In the dead car

Je suis muette, tu comprends ca sort pas, j’ai des mots et puis des phrases, ca m’écorche la gorge et ca fait saigner mes gencives, ca bouillonne et puis ca se bastonne, ca veut pas mourir, ca veut pas se taire, ca me pousse à dégueuler, tout en une fois, sans réfléchir et sans pouvoir modérer, ca sort comme ca peut, quand j’ouvre un peu trop la bouche ca s’échappe et ca s’enfuit, la boue, la merde, ce que je pense tout au fond, ce que je n’ose pas dire, ce que je ne veux pas avouer, ca m’oxyde les dents, dépose une mousse de dégout sur ma langue jaunie, nicotine et café soluble, mensonges et regrets.

Je danse pas, je respire, pas, j’arrête de bouger, la tête dans mon écran toute la journée, écrire des trucs qui ne veulent rien dire, aligner les mots les verbes les adjectifs, ne pas chercher à comprendre, les doigts qui frappent les touches de plus en plus fort, de plus en plus énervée, de ne pas sortir, de ne pas parler, de ne rien dire et de tout garder, j’appuie sur les touches et je frappe mes mots, j’ai des courbatures aux phalanges et mes mains sont gonflées, je me punis d’être muette, d’être une handicapée momentanée, je me punis mais c’est bien, je mérite et c’est bon, la souffrance d’exister, juste se réveiller et respirer, s’émerveiller d’être encore là en attendant que le nuage se repose sur ta tête, les quelques minutes que tu grappilles pour sourire et te souvenir comment c’était.

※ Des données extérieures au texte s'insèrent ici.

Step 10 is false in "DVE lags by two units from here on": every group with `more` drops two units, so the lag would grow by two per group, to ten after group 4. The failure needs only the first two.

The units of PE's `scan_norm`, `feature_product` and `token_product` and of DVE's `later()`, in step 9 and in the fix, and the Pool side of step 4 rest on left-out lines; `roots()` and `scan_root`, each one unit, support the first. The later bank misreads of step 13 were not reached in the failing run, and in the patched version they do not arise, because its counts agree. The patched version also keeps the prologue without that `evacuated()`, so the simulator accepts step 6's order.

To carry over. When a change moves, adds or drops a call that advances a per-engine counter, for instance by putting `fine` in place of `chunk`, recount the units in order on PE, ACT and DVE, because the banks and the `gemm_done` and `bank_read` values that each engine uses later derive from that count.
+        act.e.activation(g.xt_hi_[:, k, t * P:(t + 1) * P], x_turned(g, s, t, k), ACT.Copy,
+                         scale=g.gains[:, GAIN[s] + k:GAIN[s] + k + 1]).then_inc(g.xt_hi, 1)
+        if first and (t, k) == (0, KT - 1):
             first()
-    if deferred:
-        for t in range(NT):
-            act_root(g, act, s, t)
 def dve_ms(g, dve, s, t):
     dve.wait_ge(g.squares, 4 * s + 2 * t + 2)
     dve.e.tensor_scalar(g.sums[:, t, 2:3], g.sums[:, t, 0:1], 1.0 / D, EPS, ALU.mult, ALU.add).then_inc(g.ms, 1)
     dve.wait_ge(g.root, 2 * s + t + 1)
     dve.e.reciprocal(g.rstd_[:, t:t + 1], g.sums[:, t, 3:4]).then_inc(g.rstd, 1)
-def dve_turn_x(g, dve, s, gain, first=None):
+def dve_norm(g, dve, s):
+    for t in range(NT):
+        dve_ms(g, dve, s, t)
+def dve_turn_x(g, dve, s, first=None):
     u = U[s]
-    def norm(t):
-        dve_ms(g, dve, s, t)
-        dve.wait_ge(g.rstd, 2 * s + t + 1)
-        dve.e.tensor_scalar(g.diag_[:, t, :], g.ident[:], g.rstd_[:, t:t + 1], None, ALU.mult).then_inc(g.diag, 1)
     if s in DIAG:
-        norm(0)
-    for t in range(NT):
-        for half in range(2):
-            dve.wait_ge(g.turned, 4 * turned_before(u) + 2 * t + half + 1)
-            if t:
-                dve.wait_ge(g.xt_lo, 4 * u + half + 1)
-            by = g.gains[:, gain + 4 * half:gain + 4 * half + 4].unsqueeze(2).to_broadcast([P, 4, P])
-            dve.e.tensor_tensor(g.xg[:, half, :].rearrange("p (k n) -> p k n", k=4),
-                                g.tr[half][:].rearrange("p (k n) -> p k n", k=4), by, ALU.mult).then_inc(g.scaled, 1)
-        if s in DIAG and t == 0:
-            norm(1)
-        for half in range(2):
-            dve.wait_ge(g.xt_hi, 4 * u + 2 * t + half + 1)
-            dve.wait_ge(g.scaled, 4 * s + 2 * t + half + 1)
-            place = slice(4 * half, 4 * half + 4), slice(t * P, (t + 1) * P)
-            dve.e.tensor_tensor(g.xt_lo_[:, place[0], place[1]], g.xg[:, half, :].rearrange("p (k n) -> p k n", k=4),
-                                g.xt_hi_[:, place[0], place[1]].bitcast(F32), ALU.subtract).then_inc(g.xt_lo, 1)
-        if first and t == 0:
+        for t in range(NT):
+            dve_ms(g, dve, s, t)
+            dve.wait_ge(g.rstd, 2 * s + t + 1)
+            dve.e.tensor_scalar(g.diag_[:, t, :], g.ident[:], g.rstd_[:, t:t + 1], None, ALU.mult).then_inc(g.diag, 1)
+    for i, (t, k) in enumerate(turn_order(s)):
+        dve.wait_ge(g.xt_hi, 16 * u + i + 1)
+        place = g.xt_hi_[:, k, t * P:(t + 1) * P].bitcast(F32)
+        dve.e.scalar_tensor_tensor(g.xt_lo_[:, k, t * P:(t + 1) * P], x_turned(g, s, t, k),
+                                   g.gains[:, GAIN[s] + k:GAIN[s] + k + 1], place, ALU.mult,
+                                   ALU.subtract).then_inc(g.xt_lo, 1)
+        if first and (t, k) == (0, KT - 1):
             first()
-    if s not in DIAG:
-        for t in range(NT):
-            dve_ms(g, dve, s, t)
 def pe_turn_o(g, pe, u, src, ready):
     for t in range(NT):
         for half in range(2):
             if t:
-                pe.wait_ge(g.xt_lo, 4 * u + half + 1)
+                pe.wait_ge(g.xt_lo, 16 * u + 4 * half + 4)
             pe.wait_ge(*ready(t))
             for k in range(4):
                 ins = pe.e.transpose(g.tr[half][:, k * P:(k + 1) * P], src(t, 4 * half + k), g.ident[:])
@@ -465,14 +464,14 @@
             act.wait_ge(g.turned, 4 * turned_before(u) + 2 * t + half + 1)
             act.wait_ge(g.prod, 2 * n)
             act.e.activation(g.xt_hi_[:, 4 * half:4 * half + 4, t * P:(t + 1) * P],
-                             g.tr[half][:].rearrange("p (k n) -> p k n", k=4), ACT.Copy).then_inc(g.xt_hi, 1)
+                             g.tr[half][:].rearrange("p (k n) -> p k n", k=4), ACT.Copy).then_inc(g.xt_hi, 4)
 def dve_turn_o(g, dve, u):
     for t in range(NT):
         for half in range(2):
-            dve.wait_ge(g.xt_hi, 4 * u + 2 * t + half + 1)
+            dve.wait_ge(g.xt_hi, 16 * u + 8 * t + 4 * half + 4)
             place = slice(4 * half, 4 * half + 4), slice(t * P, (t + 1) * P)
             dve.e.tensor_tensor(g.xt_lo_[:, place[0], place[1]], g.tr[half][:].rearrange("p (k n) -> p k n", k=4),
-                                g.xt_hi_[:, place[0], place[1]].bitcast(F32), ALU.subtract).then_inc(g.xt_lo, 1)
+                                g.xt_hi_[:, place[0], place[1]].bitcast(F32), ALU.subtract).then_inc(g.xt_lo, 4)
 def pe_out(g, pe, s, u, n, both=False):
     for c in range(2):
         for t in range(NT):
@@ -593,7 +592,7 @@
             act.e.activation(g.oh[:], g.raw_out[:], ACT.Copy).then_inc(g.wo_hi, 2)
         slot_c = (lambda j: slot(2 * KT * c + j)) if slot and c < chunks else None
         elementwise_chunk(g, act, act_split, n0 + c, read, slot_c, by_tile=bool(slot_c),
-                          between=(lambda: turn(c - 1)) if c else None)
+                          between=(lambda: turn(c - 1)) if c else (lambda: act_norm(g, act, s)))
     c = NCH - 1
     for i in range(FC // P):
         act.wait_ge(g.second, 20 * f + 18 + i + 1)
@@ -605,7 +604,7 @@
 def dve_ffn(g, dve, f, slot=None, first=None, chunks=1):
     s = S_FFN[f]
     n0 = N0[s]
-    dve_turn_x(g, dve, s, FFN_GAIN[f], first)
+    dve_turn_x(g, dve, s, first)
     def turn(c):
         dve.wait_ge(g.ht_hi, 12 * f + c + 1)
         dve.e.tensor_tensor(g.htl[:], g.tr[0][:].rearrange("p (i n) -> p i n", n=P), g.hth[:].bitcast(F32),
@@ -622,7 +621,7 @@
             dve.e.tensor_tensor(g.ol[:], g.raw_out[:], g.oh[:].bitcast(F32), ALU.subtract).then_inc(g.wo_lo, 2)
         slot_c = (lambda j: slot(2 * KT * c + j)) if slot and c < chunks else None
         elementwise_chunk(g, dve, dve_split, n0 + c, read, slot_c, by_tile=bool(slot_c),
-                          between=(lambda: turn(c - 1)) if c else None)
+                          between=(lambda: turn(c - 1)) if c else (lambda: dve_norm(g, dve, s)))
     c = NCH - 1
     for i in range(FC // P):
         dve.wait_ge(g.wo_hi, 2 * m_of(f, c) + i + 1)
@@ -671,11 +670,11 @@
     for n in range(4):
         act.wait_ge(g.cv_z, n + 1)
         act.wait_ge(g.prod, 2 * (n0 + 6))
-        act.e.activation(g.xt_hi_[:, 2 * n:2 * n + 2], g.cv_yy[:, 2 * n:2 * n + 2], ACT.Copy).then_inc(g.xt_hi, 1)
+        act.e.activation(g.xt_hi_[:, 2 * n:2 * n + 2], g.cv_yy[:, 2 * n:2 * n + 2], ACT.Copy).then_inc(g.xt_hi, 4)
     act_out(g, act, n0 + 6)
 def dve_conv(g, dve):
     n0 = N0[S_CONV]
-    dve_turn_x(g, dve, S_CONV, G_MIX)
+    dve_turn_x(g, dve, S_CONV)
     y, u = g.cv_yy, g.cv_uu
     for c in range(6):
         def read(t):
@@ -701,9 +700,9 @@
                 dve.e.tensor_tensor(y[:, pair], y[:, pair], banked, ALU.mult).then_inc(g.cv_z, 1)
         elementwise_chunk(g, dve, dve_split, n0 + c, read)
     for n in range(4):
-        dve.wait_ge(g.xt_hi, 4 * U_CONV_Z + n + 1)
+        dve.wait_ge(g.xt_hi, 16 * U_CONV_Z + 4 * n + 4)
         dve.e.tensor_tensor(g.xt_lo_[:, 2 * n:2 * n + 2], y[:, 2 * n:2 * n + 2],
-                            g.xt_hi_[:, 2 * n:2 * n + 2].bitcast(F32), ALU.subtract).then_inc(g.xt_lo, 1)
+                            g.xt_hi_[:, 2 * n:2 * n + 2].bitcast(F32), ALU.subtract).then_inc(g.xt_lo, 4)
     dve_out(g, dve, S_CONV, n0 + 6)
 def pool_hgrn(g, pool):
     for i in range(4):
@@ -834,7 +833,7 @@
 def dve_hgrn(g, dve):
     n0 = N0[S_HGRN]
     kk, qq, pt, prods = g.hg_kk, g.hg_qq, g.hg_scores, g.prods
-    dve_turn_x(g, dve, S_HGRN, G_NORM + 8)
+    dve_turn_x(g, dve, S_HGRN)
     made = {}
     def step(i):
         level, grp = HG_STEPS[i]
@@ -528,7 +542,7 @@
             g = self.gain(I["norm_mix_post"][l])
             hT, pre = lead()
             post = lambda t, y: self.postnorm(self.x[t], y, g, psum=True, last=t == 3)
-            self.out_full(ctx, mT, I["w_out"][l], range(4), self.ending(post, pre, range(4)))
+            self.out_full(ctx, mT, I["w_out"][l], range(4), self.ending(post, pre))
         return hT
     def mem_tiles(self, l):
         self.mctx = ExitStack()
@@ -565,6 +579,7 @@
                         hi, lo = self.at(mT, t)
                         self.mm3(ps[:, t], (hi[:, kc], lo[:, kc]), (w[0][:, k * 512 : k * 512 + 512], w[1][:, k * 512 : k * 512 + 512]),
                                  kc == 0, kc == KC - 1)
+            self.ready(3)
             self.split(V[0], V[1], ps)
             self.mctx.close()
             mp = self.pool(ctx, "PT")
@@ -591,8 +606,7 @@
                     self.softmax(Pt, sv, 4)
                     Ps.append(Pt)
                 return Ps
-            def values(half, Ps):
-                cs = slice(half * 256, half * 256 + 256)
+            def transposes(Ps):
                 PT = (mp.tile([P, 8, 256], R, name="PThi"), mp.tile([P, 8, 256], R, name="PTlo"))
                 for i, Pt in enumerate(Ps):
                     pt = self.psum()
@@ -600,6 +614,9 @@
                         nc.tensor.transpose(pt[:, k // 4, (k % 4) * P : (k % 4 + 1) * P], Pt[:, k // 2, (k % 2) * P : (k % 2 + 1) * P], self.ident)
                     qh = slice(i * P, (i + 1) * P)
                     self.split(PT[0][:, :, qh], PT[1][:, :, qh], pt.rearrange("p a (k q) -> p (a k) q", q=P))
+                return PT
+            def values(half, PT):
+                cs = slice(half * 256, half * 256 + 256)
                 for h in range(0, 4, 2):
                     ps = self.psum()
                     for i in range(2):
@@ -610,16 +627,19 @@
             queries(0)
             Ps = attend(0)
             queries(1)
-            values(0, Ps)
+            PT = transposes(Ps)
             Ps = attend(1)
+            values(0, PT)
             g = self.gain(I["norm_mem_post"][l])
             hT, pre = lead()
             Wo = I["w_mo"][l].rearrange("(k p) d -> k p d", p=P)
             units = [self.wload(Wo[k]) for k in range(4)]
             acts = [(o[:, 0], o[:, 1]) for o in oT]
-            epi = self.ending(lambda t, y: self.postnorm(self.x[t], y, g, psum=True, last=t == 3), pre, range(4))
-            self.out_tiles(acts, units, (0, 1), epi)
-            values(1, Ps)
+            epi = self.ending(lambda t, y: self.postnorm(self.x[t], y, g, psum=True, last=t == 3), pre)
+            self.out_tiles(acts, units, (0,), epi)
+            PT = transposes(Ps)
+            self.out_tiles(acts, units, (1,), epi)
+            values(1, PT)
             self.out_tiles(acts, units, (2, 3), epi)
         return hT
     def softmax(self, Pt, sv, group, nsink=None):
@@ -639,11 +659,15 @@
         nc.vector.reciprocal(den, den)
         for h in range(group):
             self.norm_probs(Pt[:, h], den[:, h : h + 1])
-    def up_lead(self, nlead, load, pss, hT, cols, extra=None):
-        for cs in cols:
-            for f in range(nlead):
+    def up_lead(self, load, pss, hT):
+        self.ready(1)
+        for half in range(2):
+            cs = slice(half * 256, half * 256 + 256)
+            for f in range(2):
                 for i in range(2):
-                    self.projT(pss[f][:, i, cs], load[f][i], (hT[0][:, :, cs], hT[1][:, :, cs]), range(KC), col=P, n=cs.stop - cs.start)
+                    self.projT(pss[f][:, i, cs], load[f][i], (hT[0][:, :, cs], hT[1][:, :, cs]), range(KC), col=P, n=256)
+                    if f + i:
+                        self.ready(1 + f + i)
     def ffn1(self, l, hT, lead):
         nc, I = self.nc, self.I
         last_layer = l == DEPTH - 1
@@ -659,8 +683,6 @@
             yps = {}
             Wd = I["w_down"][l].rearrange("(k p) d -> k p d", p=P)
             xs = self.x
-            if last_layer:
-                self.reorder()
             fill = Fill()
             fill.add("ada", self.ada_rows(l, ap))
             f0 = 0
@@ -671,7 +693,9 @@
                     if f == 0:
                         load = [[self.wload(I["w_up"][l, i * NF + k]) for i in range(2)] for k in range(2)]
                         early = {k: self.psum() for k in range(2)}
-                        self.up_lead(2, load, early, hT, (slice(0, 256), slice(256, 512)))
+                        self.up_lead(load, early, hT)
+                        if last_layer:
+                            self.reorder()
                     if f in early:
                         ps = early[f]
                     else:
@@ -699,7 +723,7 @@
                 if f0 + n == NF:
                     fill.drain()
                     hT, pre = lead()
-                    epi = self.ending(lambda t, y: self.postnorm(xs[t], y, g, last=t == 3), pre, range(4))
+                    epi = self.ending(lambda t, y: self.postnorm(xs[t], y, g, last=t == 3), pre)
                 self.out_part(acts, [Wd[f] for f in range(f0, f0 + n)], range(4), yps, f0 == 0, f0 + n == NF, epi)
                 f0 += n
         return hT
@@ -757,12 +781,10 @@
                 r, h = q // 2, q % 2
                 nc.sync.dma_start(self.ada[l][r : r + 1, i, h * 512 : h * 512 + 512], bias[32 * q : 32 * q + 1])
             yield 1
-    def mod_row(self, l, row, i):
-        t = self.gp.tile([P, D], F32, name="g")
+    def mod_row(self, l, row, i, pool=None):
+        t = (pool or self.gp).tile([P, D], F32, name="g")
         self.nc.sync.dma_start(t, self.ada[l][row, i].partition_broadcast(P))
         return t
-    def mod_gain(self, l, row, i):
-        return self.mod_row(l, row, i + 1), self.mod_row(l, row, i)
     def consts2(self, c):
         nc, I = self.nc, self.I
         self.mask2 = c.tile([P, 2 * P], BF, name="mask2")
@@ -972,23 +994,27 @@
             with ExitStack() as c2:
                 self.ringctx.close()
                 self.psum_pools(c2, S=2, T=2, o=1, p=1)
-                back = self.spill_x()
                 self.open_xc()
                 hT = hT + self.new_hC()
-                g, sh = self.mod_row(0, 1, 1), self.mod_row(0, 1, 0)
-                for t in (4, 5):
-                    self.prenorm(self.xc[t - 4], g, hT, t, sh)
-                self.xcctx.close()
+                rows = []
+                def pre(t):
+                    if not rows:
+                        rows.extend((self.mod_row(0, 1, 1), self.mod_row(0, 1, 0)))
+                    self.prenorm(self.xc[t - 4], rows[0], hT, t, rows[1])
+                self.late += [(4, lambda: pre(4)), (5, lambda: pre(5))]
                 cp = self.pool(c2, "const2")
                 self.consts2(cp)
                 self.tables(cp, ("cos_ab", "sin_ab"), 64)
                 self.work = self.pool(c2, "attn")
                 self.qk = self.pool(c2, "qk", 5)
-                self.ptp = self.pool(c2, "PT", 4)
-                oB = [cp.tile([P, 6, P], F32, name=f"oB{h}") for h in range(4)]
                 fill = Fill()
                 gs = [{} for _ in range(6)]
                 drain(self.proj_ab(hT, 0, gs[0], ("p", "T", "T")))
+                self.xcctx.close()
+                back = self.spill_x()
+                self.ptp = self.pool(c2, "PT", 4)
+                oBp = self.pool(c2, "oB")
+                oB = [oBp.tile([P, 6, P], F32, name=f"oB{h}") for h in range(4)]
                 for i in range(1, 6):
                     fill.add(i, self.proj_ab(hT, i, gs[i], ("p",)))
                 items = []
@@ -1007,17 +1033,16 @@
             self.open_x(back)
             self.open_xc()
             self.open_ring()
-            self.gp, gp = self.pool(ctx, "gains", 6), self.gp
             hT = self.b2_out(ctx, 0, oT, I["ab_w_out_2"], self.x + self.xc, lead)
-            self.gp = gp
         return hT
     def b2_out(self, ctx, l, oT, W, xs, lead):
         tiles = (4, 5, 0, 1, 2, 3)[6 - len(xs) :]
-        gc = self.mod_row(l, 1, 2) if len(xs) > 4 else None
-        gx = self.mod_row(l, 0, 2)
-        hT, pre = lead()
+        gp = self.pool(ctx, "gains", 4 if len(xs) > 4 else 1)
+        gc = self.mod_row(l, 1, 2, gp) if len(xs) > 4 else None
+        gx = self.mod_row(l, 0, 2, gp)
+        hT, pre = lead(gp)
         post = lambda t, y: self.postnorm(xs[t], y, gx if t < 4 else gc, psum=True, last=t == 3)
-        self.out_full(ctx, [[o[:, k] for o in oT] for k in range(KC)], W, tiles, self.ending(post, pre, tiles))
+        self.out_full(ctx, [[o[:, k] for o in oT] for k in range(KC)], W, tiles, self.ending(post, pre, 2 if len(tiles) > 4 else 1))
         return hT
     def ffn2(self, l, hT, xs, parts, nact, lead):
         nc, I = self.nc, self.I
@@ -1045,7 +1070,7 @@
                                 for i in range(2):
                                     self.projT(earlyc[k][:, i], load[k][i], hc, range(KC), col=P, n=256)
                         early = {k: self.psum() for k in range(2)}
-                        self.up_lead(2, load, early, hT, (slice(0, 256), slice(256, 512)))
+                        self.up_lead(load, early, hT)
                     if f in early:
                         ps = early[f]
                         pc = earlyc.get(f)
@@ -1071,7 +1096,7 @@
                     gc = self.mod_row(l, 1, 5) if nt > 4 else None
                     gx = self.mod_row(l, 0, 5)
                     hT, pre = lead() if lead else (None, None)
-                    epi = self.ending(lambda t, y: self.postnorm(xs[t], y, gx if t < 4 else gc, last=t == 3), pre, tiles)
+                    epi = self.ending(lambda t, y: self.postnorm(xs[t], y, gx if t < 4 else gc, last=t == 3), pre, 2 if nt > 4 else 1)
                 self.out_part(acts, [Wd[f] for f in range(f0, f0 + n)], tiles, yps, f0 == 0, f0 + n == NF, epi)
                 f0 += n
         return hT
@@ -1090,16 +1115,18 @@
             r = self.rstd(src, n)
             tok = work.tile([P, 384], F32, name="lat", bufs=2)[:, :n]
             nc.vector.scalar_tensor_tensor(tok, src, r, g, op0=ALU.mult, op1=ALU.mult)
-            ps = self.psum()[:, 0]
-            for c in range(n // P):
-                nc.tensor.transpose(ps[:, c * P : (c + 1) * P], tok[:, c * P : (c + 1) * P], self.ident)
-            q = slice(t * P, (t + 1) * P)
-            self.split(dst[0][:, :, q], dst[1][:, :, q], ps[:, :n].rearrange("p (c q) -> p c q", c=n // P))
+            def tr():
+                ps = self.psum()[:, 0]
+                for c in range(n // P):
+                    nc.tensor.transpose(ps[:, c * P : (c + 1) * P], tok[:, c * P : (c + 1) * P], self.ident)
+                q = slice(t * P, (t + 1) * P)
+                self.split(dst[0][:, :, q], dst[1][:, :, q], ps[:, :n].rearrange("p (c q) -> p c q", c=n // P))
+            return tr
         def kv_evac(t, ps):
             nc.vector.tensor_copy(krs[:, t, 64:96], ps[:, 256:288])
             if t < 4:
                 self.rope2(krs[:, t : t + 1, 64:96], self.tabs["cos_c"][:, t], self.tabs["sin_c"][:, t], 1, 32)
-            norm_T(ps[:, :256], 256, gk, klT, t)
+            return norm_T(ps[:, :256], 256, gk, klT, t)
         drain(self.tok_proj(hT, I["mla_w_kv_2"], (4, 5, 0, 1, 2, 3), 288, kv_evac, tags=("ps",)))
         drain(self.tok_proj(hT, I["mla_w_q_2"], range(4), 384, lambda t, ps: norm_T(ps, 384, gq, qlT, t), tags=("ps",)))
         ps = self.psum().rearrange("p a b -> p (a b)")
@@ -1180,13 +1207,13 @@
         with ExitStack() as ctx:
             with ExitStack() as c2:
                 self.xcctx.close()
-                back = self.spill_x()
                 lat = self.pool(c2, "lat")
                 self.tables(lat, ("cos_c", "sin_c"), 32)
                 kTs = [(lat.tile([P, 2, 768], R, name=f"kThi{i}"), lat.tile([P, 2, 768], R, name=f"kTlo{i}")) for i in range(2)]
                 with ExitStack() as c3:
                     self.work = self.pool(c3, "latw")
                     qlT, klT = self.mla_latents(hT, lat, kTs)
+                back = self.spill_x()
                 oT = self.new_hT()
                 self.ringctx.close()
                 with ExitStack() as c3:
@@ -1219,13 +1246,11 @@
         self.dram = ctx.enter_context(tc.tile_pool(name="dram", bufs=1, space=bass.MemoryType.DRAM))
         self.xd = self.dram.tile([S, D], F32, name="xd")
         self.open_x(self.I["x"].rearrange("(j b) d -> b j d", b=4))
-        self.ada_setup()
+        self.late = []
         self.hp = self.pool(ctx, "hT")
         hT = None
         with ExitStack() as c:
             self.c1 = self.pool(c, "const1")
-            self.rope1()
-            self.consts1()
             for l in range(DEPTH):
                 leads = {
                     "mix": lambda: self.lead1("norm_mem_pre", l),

J’ai pas d’histoire de cul à raconter, y’a pas de sexe dans ma vie, j’ai même oublié comment c’était, j’ai pas envie qu’on me touche, j’ai pas envie de me montrer, je reste seule au pieu et je ferme les yeux, y’a rien qui vient, rien qui me donne envie de faire descendre ma main, j’arrive plus à jouir, ni dans ma tête ni dans mon cul, ca passe plus je te dis, c’est fini, c’est déconnecté, j’ai les connexions nerveuses qui finissent de griller, c’est incendie collectif dans les caves, les synapses arrosées à l’essence, je craque l’allumette et je regarde mes émotions flamber, c’est beau une caisse qui crame, c’est beau une ville la nuit, tu contemples les flammes qui viennent lécher les portières, ca va finir par exploser, ca monte dans l’air, c’est presque bleu, c’est presque invisible et pourtant ca ne va pas finir, les vitres qui implosent et le capot qui se soulève, c’est le moment du boum final, le souffle qui caresse tes lèvres, écrase ta clope à terre, reprend ton chemin, ca sera fini demain.